Above: Botanizing and birding in Scotland with the best botanist I have ever known and my boss, Jeff Waddell, with the Royal Society for the Protection of Birds.

For me, the long game of seeing the bigger picture has always been key. And at the end of the day, I remained steadfast in answering the questioned I posed myself: Why do all of this work if not to make a truly positive impact? With that in mind, and with an expiring visa, I moved back to the West Coast of the U.S. and landed a contracting position with NOAA Fisheries. Where I met my second female mentor, Heidi Taylor, who inspired me beyond words and introduced me to the amazing world of fisheries management. All the while, I kept working my second part-time job with the West Coast Regional Planning Body (now called the West Coast Ocean Alliance, WCOA). Working two jobs allowed me to not only accelerate my learning capacity through more opportunities, but also allowed me to extend the reach of growing a positive impact.  For example, I learned about coordinating region-wide ocean management, facilitation of diverse groups, and working with tribes, states, and federal agencies while working for the WCOA. While there were moments that I struggled with overworking and fatigue, my training in graduate school to persevere really kicked in. Driven by the desire to attain a permanent position that complimented my talents and determination to provide sustained help for our Earth’s ecosystems, I worked for what sometimes felt endlessly to reach my goal. Getting there was tough, but well worth it!

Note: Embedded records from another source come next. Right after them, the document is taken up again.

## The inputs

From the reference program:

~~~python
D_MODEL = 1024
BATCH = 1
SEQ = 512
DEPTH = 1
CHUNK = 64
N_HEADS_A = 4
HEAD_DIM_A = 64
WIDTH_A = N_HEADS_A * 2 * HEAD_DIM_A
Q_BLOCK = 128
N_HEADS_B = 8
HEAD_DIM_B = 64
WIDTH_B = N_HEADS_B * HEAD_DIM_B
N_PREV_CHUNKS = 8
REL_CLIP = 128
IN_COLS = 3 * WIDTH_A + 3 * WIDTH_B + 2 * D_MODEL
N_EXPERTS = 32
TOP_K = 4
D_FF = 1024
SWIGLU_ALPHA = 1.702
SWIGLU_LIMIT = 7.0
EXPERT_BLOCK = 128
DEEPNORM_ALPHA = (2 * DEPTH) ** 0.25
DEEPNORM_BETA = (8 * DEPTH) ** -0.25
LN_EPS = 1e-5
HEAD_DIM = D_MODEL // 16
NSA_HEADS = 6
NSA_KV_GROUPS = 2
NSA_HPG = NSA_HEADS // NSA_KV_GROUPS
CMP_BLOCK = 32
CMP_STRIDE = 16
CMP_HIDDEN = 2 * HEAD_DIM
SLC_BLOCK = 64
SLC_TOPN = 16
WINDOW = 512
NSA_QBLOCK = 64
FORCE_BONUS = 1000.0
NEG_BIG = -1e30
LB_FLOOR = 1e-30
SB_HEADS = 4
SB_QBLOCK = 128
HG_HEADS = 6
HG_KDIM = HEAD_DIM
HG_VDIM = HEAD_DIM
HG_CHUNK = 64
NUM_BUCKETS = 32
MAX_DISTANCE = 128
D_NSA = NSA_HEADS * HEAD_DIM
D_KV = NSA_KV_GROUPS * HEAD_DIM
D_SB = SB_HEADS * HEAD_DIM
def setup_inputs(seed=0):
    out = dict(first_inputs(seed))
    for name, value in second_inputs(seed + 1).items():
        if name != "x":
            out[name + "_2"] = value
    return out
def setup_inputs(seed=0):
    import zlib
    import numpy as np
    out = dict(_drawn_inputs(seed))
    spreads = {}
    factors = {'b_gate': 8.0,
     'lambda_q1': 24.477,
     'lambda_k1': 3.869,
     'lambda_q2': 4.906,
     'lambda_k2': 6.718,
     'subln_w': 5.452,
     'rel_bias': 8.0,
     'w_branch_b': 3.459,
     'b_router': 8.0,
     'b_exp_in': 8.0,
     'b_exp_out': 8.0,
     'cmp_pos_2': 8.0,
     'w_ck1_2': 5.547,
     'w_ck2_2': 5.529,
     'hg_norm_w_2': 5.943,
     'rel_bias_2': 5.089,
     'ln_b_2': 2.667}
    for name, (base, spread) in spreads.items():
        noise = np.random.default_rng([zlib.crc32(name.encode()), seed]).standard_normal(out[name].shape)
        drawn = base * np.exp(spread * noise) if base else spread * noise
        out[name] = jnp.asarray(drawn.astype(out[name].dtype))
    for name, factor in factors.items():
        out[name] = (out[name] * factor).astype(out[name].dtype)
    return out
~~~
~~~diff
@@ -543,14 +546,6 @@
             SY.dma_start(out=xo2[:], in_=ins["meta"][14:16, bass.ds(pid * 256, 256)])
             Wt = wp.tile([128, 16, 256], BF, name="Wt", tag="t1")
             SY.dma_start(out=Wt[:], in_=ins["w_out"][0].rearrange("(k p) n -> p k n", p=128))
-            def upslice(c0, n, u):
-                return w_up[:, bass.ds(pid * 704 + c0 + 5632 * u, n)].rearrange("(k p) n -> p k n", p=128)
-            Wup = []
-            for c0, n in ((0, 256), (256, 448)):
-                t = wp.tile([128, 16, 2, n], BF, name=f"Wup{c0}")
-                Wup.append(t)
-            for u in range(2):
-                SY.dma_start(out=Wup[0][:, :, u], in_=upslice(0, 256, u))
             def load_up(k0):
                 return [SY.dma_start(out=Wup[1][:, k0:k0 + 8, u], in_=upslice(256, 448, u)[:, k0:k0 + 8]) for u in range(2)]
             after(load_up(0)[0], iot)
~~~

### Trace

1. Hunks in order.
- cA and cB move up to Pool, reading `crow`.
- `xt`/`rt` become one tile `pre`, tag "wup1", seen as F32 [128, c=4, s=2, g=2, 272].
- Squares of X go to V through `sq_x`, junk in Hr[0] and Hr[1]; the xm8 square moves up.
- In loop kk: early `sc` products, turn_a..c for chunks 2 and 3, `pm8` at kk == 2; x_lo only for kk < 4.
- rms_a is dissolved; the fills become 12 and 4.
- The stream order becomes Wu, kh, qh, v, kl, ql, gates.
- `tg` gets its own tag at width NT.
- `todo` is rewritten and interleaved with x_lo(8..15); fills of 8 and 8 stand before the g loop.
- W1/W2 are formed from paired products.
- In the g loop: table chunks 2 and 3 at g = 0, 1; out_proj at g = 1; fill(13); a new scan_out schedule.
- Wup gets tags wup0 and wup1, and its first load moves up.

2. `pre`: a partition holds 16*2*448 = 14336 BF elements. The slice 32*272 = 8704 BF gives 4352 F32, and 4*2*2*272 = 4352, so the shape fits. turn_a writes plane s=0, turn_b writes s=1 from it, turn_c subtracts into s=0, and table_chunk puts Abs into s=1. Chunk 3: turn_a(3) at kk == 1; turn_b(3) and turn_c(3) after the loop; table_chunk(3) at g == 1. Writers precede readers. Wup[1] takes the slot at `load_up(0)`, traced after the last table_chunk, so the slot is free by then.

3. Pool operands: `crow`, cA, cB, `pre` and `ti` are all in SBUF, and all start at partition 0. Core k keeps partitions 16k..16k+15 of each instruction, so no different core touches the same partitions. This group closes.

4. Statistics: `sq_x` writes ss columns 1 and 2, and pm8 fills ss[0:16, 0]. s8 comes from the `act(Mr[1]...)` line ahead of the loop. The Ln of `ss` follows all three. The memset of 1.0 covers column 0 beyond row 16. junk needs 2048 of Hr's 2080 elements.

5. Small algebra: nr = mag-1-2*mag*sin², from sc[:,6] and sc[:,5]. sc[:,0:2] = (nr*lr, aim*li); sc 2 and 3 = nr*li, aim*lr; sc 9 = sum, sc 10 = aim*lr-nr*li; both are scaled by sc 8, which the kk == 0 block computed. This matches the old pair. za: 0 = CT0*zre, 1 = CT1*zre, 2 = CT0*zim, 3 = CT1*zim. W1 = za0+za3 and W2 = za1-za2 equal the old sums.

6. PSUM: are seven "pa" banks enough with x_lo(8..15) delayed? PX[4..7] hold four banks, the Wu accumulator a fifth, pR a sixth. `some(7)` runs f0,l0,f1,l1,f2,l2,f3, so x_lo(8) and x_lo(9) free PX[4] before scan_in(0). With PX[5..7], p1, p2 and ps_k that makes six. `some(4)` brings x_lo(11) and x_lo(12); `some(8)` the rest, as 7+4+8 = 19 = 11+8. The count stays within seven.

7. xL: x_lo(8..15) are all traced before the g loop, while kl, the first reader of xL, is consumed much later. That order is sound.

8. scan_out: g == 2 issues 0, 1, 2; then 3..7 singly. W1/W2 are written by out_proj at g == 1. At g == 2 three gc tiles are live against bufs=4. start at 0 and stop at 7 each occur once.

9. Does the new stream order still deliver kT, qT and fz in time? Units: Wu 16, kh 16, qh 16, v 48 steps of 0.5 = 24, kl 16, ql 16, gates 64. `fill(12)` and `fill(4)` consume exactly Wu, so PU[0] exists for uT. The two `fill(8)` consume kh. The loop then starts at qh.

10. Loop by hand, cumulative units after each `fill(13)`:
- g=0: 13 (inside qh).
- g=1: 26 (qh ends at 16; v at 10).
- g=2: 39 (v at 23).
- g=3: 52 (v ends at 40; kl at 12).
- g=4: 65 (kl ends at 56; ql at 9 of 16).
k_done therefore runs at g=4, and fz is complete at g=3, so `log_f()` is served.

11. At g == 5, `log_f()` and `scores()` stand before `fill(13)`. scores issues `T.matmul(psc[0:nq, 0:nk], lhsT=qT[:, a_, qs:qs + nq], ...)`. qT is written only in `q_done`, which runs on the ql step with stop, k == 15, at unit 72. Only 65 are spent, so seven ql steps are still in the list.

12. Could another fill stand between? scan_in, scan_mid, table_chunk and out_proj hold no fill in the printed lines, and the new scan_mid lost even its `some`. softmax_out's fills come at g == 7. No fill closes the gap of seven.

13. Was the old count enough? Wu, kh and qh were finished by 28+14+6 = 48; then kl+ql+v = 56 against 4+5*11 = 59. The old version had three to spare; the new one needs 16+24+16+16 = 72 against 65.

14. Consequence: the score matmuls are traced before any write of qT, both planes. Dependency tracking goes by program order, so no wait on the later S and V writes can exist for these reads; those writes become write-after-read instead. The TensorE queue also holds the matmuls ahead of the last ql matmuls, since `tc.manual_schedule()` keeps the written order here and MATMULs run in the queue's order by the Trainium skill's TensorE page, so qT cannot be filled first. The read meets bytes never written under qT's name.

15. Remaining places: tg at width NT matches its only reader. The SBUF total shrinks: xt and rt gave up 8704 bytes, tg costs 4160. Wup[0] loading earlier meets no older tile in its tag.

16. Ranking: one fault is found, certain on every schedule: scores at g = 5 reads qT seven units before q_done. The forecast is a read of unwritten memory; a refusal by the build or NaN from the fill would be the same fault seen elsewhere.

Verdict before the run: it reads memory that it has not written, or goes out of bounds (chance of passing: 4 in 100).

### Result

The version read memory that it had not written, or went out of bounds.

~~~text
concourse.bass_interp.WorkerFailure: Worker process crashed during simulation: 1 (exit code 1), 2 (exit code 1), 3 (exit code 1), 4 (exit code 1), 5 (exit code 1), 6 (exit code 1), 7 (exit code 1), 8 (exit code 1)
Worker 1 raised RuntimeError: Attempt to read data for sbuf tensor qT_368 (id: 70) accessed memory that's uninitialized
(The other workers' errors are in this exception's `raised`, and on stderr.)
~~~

One of the most challenging aspects for me was finishing my last publication for the GEMM Lab. I was no longer motivated by the research, since my career path had taken a different turn, and I was already burnt out form working overtime every week. Therefore, if it was not for Leigh’s encouraging words, the promise I made to her to complete the publication, and my other co-author’s invitation to submit a paper for a particular journal, then I likely would have thrown in the towel. I had to re-do the analysis several times, had the paper rejected once, and then ended up re-writing and re-structuring the entire paper for the final publication. In total, it took me two and half years and 100s of hours to complete this paper after graduating. Of course, there was no funding, so I felt a bit like an ongoing graduate student until the paper was finally accepted and the work complete. But the final acceptance of the paper was so sweet, and after years of uncertain challenges, a heavy weight had finally been lifted. So perhaps, if there is one piece of advice I would say to young graduate students, it is to get your work published before you graduate! I had one paper and one book chapter published before I graduated, and that made my life much easier. While I am proud for finishing the final third publication, I would have much preferred to have just taken one extra semester and finished that publication while in school. But regardless, it was completed. And in a catharsis moment, maybe the challenge of completing it taught me the determination I needed to persevere through difficult situations.

Above: Elephant seal expressing my joy of finishing that last publication! Wooohoooooo!

With that publication out of the way, I was able to focus more time on my career. While I no longer use R on a daily basis and do not miss the hours of searching for that one pesky bug, I do analyze, critique, and use scientific literature everyday. Moreover, the critical thinking, creative, and collaborative skills I honed in the GEMM Lab, have been and will be useful for the rest of my life. Those hours of working through complicated statistical analyses and results in Leigh’s office pay off everyday. Reading outside of work, volunteering and working second jobs, all of this I learned from graduate school. Carrying this motivation, hard work, determination, and perseverance on past graduate school was undeniably what led me to where I am today. I have landed my dream job, working for NOAA Fisheries Sustainable Fisheries Division on salmon management and policy, in my dream location, the Pacific Northwest.  My work now ties directly into ongoing management and policy that shapes our oceans, conservation efforts, and fisheries management. I am grateful for all the people who have supported me along the way, with this blog post focusing on the GEMM Lab and Leigh Torres as my advisor. I hope to be a mentor and guide for others along their path, as so many have helped me along mine. Good luck to any grad student reading this now! But more than luck, carry passion and determination forward because that is what will propel you onward on your own path. Thank you GEMM Lab, it is now time for me to enjoy my new job.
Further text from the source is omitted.